— Your task —
For the material below, return exactly the lines starting at the one holding "Verdict before the" and ending at the one holding "core 0 I-132: parked", counting both as part of the range.

— Extracted information —
== Segment start ==
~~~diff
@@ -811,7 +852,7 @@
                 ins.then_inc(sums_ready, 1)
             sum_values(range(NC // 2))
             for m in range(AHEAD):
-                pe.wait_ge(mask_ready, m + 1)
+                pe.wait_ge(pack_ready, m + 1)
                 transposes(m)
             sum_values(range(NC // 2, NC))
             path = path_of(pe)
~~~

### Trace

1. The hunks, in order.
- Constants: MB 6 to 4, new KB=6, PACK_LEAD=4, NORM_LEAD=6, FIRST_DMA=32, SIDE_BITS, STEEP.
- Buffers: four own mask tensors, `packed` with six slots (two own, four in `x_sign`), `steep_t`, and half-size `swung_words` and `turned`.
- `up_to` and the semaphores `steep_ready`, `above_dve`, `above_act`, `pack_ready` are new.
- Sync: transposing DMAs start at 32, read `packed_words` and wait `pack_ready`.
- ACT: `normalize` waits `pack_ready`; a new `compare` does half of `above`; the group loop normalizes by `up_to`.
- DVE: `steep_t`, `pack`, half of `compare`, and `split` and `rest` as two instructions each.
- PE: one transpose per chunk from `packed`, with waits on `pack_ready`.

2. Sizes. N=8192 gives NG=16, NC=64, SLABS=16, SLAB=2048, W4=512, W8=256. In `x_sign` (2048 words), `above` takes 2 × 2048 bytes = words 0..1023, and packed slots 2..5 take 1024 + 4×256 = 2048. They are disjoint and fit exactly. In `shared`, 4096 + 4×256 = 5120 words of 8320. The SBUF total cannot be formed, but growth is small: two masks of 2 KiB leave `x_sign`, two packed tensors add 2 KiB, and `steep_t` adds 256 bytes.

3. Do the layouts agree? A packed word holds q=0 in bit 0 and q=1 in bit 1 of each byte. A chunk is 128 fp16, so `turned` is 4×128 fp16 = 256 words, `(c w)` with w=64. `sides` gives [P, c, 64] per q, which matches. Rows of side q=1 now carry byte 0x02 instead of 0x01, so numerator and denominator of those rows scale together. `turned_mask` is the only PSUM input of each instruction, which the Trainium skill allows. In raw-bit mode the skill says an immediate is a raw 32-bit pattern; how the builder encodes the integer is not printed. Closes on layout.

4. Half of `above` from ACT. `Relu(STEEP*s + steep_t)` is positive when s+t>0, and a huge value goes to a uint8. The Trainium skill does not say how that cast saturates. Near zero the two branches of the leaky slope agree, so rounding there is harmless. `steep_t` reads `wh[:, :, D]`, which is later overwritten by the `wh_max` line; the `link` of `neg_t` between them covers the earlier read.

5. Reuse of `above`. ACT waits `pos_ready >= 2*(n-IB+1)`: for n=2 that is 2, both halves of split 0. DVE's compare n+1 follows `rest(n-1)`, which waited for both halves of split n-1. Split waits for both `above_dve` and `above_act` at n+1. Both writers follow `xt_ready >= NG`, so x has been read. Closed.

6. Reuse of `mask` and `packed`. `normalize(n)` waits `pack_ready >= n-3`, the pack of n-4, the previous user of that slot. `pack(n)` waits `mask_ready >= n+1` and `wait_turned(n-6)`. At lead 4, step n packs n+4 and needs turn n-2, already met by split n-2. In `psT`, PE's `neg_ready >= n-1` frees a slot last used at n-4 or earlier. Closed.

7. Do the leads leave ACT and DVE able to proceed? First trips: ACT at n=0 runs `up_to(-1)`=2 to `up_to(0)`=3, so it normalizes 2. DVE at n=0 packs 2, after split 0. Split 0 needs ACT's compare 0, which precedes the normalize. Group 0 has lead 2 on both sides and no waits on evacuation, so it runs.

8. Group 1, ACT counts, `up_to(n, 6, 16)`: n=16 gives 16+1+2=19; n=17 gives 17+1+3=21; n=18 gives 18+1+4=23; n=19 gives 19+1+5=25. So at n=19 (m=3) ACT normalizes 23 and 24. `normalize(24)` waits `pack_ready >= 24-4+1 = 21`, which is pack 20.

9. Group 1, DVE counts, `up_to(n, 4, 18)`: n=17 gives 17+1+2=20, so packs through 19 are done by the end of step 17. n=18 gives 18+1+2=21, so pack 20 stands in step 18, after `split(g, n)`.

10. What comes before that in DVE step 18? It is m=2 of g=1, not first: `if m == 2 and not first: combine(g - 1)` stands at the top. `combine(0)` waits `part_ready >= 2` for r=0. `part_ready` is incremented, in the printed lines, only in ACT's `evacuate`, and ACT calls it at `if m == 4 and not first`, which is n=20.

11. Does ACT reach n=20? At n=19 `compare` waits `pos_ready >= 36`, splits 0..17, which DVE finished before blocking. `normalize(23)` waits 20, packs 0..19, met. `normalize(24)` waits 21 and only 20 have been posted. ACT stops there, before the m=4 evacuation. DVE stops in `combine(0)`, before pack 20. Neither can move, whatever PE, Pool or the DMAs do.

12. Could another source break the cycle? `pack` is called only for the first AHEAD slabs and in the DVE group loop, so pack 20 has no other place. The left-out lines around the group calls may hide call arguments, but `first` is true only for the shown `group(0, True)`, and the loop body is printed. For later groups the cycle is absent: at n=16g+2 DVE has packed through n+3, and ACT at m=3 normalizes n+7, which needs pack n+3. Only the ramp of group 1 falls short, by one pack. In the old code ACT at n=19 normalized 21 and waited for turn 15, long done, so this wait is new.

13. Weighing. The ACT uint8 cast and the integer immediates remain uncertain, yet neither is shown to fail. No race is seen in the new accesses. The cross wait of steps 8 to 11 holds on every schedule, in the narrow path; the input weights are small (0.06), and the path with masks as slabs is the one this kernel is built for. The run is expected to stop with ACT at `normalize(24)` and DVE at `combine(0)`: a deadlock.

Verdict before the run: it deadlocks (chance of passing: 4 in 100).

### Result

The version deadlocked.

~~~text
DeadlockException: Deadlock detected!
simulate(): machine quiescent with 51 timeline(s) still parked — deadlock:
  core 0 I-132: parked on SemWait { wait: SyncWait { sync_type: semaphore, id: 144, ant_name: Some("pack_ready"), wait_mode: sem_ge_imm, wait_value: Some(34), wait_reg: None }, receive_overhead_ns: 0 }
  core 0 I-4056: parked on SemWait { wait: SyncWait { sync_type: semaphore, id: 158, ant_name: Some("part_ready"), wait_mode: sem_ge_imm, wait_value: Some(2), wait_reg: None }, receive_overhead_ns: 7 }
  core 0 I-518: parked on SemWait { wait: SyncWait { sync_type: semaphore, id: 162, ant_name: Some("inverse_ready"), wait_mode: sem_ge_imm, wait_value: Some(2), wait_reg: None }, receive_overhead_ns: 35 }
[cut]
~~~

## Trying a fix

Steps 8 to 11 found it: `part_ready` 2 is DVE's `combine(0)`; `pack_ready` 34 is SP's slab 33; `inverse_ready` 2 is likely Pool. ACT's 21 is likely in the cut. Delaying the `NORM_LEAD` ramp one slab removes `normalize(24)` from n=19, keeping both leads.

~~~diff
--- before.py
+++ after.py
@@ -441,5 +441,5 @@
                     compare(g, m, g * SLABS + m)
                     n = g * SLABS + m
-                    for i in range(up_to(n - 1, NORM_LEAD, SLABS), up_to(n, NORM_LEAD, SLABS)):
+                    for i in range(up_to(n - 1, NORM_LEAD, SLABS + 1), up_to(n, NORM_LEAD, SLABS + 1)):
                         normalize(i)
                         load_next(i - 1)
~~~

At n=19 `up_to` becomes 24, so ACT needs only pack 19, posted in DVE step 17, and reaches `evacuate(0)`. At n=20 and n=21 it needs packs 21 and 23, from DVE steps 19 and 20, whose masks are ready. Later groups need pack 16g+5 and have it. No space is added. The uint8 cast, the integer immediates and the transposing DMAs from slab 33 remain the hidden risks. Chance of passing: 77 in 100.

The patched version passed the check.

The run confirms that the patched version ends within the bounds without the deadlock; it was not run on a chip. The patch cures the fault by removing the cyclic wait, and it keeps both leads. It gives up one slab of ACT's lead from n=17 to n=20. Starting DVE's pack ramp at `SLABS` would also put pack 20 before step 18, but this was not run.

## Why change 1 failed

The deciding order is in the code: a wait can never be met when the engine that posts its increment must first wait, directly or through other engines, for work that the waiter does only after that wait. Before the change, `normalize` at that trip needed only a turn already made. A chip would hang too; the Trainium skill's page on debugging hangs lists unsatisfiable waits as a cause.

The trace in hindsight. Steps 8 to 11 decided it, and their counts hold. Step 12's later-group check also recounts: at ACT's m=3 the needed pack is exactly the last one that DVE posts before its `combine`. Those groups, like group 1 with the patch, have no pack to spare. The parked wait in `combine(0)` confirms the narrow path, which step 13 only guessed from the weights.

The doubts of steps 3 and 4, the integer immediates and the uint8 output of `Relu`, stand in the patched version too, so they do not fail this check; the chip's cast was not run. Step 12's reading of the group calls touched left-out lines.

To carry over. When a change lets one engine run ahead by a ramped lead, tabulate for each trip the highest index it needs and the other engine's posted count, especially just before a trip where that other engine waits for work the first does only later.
== Segment end ==
— Finished task —
Verdict before the run: it deadlocks (chance of passing: 4 in 100).

### Result

The version deadlocked.

~~~text
DeadlockException: Deadlock detected!
simulate(): machine quiescent with 51 timeline(s) still parked — deadlock:
  core 0 I-132: parked on SemWait { wait: SyncWait { sync_type: semaphore, id: 144, ant_name: Some("pack_ready"), wait_mode: sem_ge_imm, wait_value: Some(34), wait_reg: None }, receive_overhead_ns: 0 }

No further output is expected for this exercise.